Egypt’s Sisi calls for new measures against terrorism following assassination

Deputy Minister Ayoub Kara sends condolence letter to Egyptian president.

Abdul Fattah Sisi (photo credit: REUTERS)
Abdul Fattah Sisi
(photo credit: REUTERS)
Egyptian President Abdel Fattah al-Sisi called on Tuesday for new legal measures to crack down against an unrelenting Islamist insurgency.
He issued the call at the military funeral for a top public prosecutor who was assassinated in a bomb attack the day before.
“We’ll amend the legislation in a way that will enable us to enforce the law and justice as quickly as possible,” said Sisi while standing next to the family of Hisham Barakat, who security sources said was killed by a bomb in a parked car that was remotely detonated as he left his home.
“We’re facing terrorism, [and] therefore there must be laws that parallel that and trials that parallel that. We will not take five to 10 years to try those killing us,” said the Egyptian president.
“We will respect the law, but we will amend it so that it’s parallel to what we’re facing,” he added.
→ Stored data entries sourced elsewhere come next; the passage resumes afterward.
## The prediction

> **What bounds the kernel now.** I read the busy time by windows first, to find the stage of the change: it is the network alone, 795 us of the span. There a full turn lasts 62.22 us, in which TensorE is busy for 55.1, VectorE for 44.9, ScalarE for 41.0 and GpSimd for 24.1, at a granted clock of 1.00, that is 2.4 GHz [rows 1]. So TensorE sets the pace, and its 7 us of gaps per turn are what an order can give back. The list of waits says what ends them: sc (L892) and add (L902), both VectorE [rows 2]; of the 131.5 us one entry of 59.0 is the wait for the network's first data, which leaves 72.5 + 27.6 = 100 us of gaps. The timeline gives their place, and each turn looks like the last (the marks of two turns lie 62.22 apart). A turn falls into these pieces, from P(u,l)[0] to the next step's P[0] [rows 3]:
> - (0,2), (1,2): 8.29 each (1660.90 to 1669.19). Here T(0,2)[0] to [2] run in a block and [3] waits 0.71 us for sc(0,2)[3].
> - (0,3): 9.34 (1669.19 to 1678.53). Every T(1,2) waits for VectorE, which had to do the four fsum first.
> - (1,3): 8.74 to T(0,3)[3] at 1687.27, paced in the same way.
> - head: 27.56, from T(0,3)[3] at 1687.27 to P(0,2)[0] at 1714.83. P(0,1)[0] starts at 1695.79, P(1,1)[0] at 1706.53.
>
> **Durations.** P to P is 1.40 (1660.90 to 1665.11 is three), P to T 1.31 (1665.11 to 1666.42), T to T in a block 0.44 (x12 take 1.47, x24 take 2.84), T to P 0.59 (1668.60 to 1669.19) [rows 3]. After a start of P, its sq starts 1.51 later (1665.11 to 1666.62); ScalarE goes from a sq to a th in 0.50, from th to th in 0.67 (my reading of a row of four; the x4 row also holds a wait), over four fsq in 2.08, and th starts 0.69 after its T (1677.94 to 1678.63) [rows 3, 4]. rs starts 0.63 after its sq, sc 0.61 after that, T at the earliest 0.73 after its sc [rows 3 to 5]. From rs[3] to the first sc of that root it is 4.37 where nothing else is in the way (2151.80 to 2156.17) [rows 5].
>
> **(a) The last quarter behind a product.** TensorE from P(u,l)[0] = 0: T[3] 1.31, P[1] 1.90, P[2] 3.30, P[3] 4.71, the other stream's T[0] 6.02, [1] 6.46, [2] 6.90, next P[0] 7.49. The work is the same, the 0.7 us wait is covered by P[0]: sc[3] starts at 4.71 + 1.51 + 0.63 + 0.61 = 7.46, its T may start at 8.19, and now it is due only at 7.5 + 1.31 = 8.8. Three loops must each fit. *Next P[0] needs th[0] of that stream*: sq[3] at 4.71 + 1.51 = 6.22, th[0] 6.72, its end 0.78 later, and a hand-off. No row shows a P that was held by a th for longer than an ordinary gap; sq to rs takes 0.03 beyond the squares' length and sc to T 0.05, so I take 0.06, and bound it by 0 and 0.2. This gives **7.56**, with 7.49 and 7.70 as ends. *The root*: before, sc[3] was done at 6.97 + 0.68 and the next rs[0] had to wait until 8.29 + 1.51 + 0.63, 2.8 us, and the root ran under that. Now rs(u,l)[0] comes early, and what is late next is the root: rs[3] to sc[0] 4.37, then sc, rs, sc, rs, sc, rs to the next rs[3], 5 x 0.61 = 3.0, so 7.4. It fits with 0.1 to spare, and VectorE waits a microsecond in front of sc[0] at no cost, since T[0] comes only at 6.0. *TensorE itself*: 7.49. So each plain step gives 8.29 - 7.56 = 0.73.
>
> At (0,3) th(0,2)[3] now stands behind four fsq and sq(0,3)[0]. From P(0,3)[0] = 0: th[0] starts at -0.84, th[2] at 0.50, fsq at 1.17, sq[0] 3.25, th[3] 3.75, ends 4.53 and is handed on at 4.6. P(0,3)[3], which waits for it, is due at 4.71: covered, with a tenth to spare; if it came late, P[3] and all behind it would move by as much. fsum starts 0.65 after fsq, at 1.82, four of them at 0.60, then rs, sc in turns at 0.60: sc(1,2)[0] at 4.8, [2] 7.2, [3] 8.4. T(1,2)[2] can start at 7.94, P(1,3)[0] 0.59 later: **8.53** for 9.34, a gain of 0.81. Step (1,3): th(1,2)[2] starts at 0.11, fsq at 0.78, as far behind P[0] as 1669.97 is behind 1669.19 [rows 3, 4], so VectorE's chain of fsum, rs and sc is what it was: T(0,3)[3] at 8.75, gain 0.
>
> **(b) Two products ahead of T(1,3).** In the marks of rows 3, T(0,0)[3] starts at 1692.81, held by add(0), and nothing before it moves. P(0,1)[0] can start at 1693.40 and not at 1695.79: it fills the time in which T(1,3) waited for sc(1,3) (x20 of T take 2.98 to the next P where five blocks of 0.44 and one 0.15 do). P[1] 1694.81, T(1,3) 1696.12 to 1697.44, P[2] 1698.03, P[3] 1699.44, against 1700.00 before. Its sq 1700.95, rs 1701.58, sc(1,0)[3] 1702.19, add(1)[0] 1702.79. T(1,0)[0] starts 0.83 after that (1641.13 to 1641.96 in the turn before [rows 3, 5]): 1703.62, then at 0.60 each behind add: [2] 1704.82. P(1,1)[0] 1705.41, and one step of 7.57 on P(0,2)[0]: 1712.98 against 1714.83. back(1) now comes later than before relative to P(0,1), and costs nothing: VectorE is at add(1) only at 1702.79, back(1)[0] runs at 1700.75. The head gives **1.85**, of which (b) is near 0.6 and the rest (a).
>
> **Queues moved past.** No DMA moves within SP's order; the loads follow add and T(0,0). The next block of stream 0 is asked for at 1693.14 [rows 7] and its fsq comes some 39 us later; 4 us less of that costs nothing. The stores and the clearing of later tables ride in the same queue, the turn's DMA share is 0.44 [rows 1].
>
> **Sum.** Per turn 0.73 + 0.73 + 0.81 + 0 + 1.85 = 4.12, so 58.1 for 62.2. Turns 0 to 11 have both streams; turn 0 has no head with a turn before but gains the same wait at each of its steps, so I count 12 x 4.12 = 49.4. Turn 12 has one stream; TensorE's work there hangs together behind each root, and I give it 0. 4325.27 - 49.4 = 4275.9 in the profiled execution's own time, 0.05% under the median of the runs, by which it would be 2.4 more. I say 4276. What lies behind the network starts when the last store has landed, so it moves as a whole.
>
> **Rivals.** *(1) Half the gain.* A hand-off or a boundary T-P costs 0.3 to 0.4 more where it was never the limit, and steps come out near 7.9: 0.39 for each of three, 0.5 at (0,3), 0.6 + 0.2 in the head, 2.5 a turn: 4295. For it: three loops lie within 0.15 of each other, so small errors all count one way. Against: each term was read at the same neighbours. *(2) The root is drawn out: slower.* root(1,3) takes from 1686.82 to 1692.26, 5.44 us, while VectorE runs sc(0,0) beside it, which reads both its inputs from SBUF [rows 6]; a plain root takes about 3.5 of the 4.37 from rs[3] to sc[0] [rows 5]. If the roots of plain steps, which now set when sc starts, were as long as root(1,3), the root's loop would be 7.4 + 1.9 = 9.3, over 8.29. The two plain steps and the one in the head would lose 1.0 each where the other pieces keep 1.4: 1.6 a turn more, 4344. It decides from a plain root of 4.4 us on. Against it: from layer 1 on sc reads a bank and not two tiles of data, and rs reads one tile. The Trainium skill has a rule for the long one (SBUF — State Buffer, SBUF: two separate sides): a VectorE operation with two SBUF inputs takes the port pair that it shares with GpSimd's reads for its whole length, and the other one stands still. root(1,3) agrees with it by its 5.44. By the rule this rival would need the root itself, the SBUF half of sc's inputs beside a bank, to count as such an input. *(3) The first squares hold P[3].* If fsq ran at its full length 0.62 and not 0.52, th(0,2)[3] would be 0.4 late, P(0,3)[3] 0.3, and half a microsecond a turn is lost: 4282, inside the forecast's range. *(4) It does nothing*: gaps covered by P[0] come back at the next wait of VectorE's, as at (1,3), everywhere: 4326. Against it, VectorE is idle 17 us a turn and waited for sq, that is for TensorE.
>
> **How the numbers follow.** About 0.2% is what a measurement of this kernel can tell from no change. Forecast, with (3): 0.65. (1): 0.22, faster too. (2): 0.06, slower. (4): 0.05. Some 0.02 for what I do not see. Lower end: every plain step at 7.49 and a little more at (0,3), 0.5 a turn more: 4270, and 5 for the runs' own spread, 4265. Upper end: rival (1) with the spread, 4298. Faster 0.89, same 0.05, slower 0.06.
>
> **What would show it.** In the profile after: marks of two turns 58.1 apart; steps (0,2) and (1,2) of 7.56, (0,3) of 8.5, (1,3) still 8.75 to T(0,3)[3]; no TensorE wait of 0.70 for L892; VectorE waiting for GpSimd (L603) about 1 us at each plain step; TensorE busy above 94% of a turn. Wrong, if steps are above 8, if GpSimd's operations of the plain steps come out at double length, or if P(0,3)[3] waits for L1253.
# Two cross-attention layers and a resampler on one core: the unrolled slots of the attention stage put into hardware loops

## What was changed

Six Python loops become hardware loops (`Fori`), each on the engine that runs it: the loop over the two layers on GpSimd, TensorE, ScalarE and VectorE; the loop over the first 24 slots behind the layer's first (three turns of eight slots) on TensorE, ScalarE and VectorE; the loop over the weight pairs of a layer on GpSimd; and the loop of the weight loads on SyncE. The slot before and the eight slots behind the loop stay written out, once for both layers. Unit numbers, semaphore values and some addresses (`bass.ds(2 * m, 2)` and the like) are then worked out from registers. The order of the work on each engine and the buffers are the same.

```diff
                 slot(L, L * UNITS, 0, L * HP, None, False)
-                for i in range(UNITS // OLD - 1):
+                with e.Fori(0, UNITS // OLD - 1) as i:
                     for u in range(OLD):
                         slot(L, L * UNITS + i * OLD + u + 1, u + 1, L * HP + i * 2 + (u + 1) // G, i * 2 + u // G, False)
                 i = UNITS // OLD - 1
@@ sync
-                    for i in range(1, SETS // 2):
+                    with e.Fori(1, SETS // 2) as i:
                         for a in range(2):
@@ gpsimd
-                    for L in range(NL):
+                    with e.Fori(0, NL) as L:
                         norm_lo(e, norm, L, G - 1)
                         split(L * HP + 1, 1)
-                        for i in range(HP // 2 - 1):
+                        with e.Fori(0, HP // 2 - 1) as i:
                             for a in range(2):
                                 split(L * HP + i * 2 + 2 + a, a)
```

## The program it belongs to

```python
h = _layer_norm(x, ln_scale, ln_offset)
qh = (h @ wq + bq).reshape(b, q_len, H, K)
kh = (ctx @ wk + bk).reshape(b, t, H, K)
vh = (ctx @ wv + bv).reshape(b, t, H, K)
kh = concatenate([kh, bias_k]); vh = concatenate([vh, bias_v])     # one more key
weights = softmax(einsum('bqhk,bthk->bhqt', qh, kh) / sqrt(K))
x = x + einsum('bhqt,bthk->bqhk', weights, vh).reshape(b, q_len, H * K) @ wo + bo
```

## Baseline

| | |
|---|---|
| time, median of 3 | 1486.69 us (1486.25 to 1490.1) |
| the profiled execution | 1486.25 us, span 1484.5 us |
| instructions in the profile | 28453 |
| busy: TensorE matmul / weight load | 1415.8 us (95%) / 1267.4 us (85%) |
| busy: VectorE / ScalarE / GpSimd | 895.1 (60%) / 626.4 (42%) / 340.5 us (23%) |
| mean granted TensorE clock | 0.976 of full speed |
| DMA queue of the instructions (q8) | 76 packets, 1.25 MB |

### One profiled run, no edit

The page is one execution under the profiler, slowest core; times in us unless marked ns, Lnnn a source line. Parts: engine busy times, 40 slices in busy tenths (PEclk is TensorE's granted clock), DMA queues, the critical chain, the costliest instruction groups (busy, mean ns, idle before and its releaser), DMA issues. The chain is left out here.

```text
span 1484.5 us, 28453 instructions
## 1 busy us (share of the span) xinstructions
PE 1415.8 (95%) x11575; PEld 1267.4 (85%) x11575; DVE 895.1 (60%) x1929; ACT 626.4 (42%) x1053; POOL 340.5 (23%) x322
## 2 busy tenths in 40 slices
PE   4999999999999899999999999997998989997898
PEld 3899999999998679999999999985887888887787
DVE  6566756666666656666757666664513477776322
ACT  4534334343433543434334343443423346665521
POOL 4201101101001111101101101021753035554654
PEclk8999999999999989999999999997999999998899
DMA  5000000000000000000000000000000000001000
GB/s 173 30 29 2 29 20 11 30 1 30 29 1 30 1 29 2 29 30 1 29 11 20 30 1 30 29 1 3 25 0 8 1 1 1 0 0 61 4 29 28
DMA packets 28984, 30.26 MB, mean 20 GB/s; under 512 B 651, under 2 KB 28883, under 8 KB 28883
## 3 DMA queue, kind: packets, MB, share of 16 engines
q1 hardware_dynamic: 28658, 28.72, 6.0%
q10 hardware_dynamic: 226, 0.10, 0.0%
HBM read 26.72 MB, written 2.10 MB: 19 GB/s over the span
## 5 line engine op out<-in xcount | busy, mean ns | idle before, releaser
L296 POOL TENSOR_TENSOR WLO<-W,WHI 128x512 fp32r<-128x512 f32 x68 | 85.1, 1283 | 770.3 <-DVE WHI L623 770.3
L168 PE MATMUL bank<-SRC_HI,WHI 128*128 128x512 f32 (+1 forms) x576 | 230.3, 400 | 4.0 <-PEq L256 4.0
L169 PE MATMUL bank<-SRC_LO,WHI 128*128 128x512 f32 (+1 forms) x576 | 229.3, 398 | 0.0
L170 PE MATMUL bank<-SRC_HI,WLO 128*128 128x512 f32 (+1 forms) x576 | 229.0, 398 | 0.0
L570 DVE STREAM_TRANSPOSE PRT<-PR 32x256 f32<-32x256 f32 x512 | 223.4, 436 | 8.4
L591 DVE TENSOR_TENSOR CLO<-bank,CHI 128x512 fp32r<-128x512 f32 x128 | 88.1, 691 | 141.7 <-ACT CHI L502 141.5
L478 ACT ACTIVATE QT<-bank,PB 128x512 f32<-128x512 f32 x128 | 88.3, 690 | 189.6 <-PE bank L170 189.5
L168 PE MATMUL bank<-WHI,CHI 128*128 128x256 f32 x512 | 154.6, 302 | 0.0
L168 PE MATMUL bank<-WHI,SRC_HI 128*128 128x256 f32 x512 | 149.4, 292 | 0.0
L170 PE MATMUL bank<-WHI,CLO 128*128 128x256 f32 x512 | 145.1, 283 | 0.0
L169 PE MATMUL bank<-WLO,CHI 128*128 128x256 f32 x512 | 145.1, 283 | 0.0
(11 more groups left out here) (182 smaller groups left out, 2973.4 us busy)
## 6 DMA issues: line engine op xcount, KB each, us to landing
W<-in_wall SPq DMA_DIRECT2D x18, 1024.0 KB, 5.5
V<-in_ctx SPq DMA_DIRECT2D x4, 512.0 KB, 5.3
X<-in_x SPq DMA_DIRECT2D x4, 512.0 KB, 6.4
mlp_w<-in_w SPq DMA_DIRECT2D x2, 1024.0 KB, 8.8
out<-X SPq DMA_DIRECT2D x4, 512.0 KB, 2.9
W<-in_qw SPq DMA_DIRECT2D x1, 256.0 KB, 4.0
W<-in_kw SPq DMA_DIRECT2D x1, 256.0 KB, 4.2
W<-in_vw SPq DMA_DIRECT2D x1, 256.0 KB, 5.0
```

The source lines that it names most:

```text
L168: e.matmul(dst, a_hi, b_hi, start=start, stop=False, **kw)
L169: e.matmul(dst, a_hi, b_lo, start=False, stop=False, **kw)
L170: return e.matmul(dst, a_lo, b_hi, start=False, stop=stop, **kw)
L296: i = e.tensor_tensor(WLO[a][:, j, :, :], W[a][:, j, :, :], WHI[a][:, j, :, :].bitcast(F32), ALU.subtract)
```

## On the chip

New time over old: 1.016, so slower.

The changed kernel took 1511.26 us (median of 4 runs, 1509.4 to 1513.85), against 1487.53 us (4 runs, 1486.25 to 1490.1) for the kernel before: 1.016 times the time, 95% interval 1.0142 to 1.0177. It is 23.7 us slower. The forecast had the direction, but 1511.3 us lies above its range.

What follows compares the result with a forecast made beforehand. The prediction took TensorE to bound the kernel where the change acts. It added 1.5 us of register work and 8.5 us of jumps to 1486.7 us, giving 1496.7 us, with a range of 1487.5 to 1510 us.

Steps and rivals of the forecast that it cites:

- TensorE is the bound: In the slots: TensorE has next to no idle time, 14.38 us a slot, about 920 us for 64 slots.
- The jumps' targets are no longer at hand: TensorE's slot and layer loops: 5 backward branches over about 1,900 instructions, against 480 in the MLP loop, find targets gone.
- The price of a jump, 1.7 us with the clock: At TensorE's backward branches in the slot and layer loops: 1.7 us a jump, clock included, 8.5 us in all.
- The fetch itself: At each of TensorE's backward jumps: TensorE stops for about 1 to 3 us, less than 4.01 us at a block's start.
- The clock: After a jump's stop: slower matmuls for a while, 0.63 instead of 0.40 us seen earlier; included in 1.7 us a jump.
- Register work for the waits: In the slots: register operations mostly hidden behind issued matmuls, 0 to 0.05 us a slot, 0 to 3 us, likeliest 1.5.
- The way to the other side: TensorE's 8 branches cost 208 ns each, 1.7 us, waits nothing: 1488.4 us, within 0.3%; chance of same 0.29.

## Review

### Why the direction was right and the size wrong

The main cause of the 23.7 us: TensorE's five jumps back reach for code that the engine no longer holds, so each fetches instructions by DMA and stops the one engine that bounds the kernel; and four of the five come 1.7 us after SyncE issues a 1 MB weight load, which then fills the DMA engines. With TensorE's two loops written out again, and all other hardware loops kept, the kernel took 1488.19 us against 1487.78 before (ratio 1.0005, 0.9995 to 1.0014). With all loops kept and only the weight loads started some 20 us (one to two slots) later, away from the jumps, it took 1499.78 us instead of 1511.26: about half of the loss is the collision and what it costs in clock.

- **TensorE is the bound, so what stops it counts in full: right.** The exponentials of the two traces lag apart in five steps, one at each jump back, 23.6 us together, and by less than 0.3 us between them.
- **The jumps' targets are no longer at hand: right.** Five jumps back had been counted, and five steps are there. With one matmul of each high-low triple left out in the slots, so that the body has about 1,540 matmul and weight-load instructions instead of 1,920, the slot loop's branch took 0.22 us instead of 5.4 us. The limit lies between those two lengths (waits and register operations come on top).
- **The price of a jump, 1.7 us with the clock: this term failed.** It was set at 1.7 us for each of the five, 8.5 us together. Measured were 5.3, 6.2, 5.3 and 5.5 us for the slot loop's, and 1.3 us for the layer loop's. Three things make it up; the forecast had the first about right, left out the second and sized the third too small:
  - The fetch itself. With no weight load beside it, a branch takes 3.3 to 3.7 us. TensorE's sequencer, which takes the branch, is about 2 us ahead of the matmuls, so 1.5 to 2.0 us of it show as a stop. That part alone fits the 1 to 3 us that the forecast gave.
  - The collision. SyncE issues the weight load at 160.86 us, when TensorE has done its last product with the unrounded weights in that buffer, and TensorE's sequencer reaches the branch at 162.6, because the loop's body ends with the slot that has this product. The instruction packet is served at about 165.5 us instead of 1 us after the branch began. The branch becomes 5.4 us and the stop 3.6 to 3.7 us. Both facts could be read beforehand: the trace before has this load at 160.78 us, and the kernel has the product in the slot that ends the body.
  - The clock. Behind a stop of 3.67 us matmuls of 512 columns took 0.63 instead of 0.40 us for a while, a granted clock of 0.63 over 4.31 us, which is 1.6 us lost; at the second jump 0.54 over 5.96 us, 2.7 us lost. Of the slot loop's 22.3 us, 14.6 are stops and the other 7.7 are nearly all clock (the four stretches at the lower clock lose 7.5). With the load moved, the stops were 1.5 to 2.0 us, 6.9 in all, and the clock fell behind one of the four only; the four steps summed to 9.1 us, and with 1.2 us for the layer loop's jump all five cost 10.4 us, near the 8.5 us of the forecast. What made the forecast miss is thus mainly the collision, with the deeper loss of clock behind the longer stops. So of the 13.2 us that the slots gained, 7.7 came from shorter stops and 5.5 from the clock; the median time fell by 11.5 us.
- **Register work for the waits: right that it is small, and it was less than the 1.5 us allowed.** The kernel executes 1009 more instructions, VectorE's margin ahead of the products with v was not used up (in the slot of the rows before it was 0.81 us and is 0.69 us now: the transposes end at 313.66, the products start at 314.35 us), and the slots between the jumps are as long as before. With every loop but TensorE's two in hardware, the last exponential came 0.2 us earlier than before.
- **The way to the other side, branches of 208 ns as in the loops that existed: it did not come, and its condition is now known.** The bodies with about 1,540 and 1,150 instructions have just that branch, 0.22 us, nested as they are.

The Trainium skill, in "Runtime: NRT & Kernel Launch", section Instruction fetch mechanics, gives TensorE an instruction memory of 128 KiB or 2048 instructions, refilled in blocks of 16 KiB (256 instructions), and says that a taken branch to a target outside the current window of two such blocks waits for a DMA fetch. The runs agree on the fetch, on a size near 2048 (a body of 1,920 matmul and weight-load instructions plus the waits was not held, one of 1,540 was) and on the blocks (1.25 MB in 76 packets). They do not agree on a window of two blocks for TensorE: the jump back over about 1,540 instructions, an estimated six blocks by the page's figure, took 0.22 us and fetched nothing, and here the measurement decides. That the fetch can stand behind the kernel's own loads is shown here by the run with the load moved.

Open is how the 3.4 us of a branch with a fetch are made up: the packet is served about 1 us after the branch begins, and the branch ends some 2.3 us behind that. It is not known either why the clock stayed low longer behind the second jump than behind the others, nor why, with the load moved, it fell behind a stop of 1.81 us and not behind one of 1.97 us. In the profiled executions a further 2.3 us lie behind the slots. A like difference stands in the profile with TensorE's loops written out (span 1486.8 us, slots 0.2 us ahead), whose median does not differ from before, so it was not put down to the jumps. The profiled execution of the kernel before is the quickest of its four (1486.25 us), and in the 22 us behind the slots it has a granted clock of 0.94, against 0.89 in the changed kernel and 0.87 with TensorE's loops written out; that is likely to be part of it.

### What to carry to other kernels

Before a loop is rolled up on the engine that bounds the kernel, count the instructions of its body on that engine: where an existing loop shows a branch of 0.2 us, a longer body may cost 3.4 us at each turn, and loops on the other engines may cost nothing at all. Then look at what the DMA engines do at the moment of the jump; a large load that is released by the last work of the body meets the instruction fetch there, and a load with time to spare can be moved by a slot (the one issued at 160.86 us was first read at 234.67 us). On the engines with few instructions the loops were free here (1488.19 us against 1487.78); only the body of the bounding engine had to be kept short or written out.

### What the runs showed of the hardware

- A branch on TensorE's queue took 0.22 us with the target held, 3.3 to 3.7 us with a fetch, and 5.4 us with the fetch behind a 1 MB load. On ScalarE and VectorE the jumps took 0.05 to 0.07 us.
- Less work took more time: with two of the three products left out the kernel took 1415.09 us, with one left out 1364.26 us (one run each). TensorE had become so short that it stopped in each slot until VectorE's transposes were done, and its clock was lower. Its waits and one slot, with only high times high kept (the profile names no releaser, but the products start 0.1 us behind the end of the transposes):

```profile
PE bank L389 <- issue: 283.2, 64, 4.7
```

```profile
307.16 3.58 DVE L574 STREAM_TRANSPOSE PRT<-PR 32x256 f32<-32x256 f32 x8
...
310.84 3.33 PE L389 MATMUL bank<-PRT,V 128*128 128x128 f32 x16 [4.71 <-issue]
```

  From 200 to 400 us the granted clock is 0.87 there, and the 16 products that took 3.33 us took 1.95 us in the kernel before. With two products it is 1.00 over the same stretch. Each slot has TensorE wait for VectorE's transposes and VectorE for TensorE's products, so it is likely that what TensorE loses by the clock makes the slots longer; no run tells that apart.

The government had announced a holiday on Tuesday to mark the anniversary of mass unrest that led to president Mohamed Morsi’s fall, but Sisi’s office canceled celebrations and Cairo streets remained largely empty. Judicial sources said the amendments would restrict the number of appeals to one from two and give judges the final say on which witnesses could testify. Amnesty International released a report on Tuesday accusing the authorities of jailing young activists to quell unrest, charges the government denies.
Barakat led the legal battle against the banned Muslim Brotherhood movement and was responsible for referring Morsi, top leader Mohamed Badie, and other Brotherhood leaders to trial, reported the Mada Masr website. Some of these trials ended with the death penalty verdicts. Barakat was chief prosecutor under former president Hosni Mubarak and was removed when Morsi came to power in 2012 and then reinstated after Morsi’s ouster.
The Brotherhood denies any link to violence and says it is committed to peaceful activism. Its spokesman said on the group’s Facebook page it rejected killing, but that responsibility for the attack on the public prosecutor lay with the authorities. In the wake of the assassination, the Tahrir Square’s Sadat metro station was closed on Tuesday after it had been reopened earlier this month following its closure since pro-Morsi protests were dispersed in 2013, Egyptian media reported.
Likud Deputy Minister Ayoub Kara, the acting minister of the Regional Cooperation Ministry, sent a condolence letter to Sisi regarding the senior official’s assassination, saying that “terrorism has become an existential threat to the world.”
Kara thanked Sisi on behalf of Israelis for his stand against religious extremism. Meanwhile, violence continued in Sinai on Tuesday as a mortar shell hit a house near a security base near Sheikh Zuweid, killing two children and wounding three, medical sources said, according to the Aswat Masriya website.The bodies of three others were found in the same area, according to tribal sources.
Separately, Foreign Minister Sameh Shoukry emphasized in a meeting on Tuesday with the Middle East Quartet the importance of countering terrorism and said that there would be “no stability and security in the region without a lasting and just solution to the Palestinian issue,” according to a Foreign Ministry statement sent to Daily News Egypt.
Shoukry also argued that it is of “critical importance to stop settlement activity in the occupied territories.”
The Middle East Quartet, comprising the United States, the United Nations, the European Union and Russia, has been seeking to mediate in the Israeli-Palestinian conflict since 2002.